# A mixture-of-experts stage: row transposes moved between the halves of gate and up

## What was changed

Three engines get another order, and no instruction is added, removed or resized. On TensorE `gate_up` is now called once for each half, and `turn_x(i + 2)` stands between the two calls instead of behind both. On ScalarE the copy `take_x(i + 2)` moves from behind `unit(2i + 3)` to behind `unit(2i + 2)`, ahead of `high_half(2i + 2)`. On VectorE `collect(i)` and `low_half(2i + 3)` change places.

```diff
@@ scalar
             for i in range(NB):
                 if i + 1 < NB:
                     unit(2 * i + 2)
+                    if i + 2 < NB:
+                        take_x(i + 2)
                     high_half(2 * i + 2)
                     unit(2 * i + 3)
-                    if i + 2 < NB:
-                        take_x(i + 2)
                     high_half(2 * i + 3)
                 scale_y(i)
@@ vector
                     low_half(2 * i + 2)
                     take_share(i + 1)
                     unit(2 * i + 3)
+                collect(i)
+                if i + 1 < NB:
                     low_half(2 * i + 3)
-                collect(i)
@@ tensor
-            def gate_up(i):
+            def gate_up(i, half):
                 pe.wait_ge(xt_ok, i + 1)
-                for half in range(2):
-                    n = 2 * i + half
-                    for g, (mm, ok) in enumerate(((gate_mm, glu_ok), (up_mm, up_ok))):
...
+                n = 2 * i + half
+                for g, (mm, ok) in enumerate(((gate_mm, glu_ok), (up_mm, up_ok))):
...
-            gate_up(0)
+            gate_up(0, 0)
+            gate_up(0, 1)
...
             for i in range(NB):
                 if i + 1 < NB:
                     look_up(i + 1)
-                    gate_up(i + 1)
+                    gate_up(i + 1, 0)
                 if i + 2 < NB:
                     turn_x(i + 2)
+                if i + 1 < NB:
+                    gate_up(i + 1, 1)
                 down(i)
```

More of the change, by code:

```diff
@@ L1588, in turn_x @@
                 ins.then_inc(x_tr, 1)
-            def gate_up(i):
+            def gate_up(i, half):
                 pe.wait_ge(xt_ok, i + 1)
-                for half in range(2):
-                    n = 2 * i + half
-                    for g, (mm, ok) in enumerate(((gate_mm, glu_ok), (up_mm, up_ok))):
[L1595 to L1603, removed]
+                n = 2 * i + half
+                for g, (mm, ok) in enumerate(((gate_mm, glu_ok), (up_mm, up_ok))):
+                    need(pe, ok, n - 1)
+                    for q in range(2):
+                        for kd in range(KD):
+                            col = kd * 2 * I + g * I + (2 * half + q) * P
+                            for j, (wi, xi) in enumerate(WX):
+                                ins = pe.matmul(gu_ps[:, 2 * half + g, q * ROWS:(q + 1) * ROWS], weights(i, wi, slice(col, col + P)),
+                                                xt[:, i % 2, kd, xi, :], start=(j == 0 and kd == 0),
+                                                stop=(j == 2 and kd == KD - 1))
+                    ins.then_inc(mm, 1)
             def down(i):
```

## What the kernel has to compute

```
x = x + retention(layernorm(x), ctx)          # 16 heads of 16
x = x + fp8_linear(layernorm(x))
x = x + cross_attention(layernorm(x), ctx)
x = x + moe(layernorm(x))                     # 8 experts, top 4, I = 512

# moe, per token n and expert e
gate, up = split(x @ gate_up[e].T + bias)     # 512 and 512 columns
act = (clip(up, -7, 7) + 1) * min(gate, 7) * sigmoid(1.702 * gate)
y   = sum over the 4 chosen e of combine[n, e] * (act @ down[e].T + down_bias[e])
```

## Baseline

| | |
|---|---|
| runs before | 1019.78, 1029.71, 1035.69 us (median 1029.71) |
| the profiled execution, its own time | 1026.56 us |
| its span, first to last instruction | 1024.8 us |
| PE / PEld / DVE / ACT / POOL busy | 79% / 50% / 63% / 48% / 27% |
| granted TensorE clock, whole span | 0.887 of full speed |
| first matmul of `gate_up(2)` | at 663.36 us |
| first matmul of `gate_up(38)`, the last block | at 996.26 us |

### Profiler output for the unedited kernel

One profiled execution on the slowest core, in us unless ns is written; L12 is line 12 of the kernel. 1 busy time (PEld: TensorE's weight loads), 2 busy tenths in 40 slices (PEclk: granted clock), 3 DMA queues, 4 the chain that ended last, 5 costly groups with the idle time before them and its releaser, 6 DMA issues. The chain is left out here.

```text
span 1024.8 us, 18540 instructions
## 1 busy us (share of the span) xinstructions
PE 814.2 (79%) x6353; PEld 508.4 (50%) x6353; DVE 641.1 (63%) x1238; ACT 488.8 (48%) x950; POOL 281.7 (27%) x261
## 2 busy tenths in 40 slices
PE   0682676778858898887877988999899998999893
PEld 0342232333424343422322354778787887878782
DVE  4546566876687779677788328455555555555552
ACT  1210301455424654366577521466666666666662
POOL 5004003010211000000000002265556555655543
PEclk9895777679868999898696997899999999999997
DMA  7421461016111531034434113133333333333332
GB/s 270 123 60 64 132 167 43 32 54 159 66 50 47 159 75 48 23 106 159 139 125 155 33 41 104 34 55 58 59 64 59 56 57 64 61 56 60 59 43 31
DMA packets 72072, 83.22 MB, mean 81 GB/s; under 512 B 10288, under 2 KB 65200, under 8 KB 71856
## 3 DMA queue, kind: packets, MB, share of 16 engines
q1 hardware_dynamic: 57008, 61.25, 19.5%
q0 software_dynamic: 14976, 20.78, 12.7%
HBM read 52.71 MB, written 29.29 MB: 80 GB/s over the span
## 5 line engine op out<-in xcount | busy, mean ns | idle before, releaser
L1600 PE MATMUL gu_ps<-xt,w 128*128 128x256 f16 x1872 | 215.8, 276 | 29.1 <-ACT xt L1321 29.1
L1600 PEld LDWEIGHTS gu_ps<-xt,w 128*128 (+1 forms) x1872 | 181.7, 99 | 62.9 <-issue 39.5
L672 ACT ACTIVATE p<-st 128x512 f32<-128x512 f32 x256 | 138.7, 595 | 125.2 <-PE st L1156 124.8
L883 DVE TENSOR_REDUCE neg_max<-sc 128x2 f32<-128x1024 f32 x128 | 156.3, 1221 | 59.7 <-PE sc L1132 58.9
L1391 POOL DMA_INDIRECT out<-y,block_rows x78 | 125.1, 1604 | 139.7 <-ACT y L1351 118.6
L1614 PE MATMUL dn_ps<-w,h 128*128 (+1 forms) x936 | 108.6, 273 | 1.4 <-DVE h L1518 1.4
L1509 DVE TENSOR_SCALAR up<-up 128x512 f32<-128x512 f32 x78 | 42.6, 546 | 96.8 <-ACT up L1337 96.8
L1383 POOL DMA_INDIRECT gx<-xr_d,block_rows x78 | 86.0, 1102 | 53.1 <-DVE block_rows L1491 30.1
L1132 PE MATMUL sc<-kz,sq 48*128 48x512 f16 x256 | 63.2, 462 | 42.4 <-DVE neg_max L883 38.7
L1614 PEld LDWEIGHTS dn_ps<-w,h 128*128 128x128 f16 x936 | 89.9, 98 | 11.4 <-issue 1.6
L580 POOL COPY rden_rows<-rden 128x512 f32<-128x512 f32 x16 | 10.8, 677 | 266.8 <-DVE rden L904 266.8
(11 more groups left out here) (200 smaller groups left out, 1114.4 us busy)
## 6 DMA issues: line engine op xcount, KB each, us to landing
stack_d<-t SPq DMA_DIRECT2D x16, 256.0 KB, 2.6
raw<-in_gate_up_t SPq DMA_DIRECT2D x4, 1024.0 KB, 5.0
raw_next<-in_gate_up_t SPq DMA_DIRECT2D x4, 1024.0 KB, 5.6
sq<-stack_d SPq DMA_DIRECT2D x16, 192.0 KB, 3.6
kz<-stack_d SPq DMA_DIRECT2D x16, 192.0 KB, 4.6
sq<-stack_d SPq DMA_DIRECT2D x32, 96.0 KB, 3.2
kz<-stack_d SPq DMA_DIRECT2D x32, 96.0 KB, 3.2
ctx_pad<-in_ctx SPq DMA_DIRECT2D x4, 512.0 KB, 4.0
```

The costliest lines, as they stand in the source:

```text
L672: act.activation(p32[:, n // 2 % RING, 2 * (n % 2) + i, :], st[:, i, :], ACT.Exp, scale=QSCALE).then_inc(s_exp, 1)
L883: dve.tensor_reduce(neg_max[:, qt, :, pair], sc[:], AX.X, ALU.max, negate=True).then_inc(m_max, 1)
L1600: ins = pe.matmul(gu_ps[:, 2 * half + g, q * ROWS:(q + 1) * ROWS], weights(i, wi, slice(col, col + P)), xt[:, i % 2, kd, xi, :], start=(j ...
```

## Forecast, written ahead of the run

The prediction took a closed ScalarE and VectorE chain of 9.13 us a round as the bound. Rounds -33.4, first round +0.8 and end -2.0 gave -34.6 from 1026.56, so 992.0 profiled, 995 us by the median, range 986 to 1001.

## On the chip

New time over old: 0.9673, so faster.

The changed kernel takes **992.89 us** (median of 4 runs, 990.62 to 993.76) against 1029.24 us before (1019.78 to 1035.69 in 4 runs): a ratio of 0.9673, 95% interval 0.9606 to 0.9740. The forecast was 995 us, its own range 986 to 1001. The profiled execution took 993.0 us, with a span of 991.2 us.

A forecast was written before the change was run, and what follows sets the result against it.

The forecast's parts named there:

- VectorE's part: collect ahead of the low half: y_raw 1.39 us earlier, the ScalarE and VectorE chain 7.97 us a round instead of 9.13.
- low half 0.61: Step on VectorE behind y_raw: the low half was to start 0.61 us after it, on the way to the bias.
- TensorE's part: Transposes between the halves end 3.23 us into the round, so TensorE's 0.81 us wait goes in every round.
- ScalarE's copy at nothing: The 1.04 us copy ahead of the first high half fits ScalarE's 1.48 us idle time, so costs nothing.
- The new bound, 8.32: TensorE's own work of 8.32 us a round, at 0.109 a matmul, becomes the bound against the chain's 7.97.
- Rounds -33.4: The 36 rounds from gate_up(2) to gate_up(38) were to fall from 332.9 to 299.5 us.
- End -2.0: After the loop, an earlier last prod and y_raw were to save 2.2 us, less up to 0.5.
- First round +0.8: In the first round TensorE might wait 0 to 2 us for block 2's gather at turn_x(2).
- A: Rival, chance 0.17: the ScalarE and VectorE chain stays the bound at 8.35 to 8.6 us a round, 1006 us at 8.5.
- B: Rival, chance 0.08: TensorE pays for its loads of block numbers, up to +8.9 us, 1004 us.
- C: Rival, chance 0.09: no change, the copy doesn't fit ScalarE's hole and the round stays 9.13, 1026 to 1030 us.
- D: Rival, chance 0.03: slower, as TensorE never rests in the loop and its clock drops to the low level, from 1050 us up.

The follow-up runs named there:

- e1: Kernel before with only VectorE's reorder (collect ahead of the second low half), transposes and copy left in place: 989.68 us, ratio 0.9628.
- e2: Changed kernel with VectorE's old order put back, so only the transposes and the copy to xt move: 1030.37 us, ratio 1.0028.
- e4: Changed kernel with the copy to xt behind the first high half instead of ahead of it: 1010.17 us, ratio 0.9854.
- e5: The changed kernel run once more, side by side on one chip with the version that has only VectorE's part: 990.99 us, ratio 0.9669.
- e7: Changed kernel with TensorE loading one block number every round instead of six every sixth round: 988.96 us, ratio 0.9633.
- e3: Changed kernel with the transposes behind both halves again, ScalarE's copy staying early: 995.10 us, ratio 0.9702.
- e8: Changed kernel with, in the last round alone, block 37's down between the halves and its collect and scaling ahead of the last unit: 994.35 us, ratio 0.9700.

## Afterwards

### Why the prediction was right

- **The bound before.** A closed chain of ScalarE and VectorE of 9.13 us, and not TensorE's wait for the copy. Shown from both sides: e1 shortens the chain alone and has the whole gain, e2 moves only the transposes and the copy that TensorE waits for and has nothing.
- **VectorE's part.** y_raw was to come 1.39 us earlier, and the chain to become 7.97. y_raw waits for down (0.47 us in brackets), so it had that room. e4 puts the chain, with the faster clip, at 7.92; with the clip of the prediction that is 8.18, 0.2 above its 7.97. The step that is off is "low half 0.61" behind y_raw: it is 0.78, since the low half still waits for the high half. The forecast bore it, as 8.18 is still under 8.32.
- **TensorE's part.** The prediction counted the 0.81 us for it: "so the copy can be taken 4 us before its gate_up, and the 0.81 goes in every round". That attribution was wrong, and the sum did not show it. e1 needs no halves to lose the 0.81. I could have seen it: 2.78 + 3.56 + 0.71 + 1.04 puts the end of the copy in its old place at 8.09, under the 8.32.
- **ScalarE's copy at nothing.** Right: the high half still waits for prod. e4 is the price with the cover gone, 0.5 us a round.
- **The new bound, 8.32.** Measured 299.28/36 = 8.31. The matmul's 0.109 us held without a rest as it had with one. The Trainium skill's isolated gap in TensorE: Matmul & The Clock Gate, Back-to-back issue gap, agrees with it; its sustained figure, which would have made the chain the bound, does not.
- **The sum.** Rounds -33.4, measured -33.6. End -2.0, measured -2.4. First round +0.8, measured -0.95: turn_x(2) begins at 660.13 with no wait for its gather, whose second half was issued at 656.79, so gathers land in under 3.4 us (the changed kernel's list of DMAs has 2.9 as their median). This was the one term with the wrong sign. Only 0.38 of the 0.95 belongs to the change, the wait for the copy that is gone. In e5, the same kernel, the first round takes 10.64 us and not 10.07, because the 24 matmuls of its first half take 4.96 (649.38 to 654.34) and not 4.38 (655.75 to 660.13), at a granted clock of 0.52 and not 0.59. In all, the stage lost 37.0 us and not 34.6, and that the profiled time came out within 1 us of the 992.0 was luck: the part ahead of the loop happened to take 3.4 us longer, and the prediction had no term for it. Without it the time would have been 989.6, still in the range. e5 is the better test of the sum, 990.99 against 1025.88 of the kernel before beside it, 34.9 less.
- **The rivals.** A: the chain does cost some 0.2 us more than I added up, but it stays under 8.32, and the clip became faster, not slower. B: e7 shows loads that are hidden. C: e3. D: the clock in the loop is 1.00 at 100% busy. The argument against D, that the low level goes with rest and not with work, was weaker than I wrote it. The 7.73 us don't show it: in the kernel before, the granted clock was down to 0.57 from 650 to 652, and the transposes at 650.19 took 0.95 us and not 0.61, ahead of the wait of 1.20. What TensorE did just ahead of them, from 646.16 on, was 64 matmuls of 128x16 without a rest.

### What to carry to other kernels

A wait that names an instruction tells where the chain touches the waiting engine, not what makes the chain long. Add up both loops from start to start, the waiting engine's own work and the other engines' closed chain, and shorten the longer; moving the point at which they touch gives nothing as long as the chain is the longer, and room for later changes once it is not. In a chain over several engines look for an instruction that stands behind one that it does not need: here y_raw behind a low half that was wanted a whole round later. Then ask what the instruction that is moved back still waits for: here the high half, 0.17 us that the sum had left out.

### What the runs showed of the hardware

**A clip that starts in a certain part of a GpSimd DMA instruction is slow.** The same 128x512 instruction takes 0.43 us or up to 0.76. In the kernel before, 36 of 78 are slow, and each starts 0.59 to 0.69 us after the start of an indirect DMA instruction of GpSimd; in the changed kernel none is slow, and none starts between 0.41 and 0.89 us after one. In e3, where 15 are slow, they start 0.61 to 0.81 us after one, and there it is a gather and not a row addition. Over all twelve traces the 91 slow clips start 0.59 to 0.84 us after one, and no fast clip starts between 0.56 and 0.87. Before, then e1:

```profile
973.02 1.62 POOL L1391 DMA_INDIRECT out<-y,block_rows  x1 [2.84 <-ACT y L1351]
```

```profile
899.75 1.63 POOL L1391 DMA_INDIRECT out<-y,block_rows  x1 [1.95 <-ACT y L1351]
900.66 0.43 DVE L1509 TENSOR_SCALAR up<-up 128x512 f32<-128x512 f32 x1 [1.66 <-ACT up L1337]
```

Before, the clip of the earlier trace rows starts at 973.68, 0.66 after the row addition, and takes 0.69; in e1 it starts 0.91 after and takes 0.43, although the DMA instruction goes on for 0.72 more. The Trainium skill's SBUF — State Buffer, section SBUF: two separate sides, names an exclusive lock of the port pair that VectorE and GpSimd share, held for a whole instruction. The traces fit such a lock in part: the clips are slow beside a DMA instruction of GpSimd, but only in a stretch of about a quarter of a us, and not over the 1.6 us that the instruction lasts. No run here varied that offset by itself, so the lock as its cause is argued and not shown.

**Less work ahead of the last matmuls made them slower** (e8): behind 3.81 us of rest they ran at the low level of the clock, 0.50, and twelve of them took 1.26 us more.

__________________________________________________

**Exercise aim:**
Return exactly the lines above from the line that has "### Why the prediction was right" through the line that has "- **VectorE's part.**", inclusive, and nothing else.

**Exercise output:**
### Why the prediction was right

- **The bound before.** A closed chain of ScalarE and VectorE of 9.13 us, and not TensorE's wait for the copy. Shown from both sides: e1 shortens the chain alone and has the whole gain, e2 moves only the transposes and the copy that TensorE waits for and has nothing.
- **VectorE's part.** y_raw was to come 1.39 us earlier, and the chain to become 7.97. y_raw waits for down (0.47 us in brackets), so it had that room. e4 puts the chain, with the faster clip, at 7.92; with the clip of the prediction that is 8.18, 0.2 above its 7.97. The step that is off is "low half 0.61" behind y_raw: it is 0.78, since the low half still waits for the high half. The forecast bore it, as 8.18 is still under 8.32.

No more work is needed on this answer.